2

I am currently using Cython but my code involved taking the norm of each row/column combination multiple times in a loop so even a 1000x1000 matrix is extremely slow. I am thinking of switching to C+ LAPACK.. Whats the standard for working with huge matrices?

The most expensive steps, it looks like, involved taking the dot product of all row/column combinations and looping over the upper triangle of the matrix.
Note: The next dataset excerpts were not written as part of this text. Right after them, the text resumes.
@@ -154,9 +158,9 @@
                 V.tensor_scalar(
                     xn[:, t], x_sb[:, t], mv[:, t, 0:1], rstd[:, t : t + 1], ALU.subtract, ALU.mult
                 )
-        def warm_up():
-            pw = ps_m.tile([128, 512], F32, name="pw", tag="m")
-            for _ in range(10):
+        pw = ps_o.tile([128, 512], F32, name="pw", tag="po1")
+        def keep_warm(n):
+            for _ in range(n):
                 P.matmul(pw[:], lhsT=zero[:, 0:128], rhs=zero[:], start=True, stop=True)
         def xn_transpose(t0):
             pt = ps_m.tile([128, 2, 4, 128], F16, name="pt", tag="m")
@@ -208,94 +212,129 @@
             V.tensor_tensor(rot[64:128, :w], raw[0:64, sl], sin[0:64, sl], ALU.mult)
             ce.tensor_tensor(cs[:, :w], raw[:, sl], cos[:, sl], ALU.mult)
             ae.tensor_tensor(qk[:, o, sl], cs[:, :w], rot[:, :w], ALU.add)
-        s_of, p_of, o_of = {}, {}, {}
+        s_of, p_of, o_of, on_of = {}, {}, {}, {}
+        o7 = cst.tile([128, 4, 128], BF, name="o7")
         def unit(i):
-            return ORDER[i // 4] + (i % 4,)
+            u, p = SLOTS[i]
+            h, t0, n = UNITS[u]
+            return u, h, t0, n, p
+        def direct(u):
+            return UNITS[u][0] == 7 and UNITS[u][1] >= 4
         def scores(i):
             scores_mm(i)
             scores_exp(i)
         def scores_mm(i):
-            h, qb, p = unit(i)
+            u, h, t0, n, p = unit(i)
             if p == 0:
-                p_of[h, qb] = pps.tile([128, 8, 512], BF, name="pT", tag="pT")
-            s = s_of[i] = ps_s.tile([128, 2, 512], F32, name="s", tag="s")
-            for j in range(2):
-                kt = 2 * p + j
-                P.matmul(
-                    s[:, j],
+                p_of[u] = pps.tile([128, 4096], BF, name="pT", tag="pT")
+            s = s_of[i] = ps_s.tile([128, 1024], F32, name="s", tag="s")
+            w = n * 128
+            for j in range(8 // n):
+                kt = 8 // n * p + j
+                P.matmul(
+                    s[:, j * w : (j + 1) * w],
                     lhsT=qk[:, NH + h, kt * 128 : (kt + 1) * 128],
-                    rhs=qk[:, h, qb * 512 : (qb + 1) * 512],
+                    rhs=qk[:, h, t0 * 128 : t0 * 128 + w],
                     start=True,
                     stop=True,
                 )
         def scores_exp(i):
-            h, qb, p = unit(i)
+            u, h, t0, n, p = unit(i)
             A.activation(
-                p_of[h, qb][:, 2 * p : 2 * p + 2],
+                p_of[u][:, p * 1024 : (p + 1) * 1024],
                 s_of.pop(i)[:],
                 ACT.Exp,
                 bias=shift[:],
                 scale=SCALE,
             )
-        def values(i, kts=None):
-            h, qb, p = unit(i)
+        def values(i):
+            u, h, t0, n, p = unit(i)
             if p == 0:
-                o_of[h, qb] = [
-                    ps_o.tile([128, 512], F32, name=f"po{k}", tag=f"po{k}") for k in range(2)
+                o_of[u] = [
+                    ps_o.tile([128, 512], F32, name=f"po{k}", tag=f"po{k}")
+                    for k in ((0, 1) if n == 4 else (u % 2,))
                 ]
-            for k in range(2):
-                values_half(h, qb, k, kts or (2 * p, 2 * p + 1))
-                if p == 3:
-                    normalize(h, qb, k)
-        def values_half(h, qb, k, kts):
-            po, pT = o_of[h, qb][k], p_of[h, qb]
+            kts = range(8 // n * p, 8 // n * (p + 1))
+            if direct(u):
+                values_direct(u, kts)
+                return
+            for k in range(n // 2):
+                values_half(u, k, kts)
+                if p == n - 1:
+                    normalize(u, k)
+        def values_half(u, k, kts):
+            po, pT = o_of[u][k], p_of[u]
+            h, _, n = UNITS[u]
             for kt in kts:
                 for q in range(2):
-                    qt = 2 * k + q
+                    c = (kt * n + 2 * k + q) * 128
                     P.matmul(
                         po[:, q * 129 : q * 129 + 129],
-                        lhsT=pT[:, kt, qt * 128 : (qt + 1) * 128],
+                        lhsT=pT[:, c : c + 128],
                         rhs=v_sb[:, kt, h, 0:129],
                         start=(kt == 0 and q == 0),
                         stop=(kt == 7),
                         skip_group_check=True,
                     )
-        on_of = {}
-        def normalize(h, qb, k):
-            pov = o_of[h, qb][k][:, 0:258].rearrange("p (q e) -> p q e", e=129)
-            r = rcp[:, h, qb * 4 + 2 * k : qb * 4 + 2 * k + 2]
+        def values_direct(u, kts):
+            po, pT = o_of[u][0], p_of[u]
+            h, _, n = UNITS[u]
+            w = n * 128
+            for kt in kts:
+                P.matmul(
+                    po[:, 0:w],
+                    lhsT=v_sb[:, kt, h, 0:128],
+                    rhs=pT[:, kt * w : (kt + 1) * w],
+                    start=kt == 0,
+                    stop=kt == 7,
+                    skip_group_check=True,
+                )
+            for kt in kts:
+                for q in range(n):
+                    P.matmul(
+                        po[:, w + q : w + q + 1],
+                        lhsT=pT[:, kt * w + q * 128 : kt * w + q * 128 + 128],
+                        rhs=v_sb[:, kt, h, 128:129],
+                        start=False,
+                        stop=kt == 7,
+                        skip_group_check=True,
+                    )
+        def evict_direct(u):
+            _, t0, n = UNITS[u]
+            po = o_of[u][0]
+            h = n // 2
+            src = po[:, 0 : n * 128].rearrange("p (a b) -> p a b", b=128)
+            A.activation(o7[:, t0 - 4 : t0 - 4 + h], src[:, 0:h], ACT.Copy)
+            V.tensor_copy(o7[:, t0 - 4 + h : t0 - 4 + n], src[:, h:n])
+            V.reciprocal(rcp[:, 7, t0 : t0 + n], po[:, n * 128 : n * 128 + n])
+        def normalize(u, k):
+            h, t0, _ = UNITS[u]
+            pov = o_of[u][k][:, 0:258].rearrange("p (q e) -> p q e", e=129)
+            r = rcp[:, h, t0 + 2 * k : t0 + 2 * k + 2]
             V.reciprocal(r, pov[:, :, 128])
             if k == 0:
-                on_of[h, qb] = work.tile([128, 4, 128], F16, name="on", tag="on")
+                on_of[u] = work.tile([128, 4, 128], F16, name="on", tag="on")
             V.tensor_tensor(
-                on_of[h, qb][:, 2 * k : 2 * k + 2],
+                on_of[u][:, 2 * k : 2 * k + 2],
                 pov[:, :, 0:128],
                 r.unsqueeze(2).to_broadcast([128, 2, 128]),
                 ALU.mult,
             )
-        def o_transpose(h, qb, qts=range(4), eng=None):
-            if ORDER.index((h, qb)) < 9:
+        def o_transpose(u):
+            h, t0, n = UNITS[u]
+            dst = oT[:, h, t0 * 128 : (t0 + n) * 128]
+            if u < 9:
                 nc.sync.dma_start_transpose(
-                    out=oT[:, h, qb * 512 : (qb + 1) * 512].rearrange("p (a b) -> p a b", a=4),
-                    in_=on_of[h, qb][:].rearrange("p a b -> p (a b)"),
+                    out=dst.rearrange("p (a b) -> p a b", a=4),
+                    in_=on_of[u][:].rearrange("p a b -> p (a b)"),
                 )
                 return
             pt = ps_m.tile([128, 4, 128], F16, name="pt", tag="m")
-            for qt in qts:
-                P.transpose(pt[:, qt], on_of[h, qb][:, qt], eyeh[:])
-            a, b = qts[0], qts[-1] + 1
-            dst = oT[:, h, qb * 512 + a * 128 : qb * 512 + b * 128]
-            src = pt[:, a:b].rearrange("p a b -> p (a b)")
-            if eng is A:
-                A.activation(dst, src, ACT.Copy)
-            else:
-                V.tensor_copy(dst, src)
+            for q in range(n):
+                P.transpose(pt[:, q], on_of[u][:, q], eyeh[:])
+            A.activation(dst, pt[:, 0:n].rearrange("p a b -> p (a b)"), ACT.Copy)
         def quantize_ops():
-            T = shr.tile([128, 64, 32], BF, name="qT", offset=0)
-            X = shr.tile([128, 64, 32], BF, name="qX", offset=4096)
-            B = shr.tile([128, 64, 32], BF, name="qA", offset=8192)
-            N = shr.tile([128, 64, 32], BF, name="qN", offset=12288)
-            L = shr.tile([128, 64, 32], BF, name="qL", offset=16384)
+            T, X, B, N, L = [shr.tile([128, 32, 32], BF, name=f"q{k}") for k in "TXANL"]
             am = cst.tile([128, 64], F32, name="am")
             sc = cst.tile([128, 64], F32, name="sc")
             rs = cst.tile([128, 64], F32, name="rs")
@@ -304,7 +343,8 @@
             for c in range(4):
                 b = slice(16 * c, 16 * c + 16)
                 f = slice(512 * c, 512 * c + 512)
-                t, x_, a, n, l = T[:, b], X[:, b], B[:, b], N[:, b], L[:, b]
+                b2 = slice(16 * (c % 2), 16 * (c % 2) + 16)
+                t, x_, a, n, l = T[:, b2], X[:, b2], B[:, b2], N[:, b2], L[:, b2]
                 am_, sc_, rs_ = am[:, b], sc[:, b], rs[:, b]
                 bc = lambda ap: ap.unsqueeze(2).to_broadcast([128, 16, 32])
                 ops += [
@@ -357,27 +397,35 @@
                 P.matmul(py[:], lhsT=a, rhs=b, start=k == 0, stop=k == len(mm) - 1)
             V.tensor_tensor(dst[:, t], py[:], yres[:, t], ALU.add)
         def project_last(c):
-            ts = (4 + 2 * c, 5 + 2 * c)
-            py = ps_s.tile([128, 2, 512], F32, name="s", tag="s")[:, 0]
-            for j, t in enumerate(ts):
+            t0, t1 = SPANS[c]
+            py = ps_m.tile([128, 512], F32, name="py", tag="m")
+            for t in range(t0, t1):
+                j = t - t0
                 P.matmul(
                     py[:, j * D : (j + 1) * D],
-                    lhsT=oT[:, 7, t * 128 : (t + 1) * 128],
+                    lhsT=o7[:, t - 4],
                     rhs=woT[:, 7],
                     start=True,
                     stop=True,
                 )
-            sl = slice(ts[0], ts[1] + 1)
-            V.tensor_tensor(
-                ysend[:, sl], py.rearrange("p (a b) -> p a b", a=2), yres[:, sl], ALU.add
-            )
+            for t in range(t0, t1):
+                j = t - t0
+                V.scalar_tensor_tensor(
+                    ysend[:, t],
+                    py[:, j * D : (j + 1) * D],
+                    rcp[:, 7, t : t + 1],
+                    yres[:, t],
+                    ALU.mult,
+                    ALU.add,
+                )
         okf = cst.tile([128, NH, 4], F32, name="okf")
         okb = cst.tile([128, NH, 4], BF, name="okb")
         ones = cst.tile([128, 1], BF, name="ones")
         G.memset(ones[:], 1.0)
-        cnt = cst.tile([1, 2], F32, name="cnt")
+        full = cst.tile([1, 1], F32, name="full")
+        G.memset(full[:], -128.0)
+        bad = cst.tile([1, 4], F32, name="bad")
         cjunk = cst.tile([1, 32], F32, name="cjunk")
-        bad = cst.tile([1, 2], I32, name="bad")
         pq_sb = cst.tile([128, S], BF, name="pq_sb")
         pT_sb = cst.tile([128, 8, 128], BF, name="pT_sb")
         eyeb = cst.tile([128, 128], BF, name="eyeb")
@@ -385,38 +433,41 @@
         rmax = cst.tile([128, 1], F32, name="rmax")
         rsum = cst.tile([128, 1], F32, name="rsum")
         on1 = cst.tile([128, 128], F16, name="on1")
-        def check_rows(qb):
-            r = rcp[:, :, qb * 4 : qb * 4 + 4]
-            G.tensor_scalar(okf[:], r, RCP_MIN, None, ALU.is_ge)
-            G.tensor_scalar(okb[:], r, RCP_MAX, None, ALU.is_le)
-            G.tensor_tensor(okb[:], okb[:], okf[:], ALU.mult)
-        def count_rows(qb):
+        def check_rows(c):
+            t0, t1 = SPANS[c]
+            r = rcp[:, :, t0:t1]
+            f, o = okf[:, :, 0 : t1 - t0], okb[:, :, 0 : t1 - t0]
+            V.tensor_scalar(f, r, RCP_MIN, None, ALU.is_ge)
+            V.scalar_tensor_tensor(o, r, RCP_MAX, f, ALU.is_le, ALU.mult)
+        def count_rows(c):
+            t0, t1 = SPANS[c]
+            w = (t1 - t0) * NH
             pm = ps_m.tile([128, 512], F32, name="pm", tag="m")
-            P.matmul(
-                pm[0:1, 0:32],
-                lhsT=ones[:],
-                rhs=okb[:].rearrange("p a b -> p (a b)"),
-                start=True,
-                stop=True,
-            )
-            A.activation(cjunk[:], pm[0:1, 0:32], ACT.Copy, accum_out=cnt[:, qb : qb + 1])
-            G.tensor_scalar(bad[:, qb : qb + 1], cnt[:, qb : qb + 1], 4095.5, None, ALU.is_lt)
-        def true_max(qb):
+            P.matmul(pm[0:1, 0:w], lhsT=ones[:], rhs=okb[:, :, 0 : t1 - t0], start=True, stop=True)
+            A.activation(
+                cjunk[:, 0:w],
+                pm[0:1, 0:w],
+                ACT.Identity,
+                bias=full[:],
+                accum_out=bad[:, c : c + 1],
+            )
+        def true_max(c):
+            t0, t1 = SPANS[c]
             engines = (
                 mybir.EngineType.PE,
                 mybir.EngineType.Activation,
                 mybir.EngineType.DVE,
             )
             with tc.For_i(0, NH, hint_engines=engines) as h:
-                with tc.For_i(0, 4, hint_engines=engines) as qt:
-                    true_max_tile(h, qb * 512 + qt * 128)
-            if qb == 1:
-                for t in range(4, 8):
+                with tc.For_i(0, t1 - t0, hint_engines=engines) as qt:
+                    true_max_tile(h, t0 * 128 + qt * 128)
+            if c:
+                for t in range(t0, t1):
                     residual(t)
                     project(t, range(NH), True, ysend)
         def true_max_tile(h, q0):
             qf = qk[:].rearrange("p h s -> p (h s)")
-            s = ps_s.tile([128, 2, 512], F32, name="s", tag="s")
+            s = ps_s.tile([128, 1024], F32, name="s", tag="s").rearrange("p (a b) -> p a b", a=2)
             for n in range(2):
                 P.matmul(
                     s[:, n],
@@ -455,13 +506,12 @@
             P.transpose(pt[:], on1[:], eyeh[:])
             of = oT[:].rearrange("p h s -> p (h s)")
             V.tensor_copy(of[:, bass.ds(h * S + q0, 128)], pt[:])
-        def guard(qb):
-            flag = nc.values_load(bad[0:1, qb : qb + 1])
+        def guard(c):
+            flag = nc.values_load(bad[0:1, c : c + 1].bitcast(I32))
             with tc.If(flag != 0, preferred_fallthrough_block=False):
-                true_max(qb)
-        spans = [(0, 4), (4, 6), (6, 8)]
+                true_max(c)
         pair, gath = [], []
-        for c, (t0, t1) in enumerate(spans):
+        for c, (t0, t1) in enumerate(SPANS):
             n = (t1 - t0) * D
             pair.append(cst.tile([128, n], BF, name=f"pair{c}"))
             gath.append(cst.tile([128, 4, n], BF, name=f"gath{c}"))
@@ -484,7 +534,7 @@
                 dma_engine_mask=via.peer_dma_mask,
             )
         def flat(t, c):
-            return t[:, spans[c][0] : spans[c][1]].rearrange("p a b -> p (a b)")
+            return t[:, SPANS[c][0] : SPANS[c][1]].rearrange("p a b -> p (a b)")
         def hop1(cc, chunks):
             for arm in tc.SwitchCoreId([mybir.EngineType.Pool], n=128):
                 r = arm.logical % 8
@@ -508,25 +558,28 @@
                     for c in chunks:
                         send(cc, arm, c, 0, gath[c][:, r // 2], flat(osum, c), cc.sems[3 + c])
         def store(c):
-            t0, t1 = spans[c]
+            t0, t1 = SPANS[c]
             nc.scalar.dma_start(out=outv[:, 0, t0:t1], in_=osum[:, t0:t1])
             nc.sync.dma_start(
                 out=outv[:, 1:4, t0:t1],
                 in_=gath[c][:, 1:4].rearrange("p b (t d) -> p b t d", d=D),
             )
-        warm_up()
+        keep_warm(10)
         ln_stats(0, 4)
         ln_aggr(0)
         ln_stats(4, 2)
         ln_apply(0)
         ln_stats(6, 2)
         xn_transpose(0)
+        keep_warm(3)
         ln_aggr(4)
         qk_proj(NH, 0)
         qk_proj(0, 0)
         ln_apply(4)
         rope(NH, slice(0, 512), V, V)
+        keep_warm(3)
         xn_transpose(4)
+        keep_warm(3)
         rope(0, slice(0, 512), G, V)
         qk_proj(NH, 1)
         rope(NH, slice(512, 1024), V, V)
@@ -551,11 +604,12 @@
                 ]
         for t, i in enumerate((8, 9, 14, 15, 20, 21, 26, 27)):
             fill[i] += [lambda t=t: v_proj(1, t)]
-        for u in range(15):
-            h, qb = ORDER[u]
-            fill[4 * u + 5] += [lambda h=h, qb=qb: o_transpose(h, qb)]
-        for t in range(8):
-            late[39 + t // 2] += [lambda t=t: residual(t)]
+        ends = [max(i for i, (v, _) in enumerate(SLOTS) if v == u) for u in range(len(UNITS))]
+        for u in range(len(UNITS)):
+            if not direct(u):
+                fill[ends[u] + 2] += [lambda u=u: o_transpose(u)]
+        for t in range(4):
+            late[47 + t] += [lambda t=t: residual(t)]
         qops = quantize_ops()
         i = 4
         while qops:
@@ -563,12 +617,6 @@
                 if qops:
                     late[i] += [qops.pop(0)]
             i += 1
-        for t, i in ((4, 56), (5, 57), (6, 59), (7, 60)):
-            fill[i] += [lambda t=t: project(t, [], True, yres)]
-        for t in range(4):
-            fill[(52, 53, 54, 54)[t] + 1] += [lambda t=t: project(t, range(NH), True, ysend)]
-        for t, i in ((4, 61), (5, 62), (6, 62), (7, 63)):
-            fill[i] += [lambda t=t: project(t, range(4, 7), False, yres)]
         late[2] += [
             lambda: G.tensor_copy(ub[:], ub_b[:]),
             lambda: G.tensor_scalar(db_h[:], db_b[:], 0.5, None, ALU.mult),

The matrices are not sparse.

methane
  • 667
  • 2
  • 8
  • 17

2 Answers2

2

Try Numpy, 1000x1000 sounds kinda small for it.
It is implemented in C and can take advantage of linear algebra libraries, so it can be fast. Read this.
If there aren't many entries, Use sparse matrices.

import numpy as np
A = np.random.rand(1000,1000)
np.linalg.norm(A, axis=1)    # takes me under 5 ms

You should provide more details if you want more specific help.

Community
  • 1
  • 1
Prashant Kumar
  • 20,069
  • 14
  • 47
  • 63
  • 1
    +1, but OP said `10000x10000`, which is pretty big even for numpy. For me, `timeit np.linalg.norm(A, axis=1)` gives `1.59 s per loop` – askewchan Nov 26 '13 at 20:14
  • Ah, I got lost in all the zeros. 10000x10000 is pretty big, so maybe another venue besides Numpy should be investigated, like C code/libraries. But it is telling that he says 1000x1000 is extremely slow. Sounds to me like the code needs to take better advantage of vectorization. – Prashant Kumar Nov 26 '13 at 20:19
  • Yeah, I agree. If they get bigger though, it's memory that's an issue not just speed, and something like PyTables might be necessary. – askewchan Nov 26 '13 at 20:21
  • Hm, actually, `timeit np.sqrt(np.einsum('ij,ij->i', A, A))` gives `147 ms per loop` – askewchan Nov 26 '13 at 20:26
  • For `n=1e5; np.random.rand(n, n)`, sqrt-einsum takes me just `45 ms per loop`. But using `linalg.norm`, my ipython session dies! – Prashant Kumar Nov 26 '13 at 21:24
  • Ha, funny that your `einsum` is faster, but my `linalg.norm` at least survives :P – askewchan Nov 26 '13 at 21:28
1

In C, as a general guideline and with no sample code to look at, the only thing you can do to optimize matrix operations is making sure you are using contiguous memory blocks so the whole matrices can be kept in the processor's cache (or at least reduce RAM interaction to the possible minimum), i.e. if you are dynamically allocating memory, ask for a whole block of memory for each matrix, and then either handle the indexes arithmetically:

for (i = 0;i < rows; i++)
{
  for (j = 0; j < columns; j++)
  {
     matrix[i*rows + j] = do_whatever();
   }
}

or create a set of pointers to the beginning of your columns if you prefer to use the standard [i][j] notation, although this approach has the potential to reduce performance since processor would have to handle 2 arrays instead of one for a single matrix. If you are using standard arrays, you won't have to worry about it.

The other important change you can make is parallelization of your calculations (multiple threads).

Working with matrices is inherently slow, and optimization tricks can only be applied if certain assumptions about the data can be made, like symmetry or some other property that could save you some operations.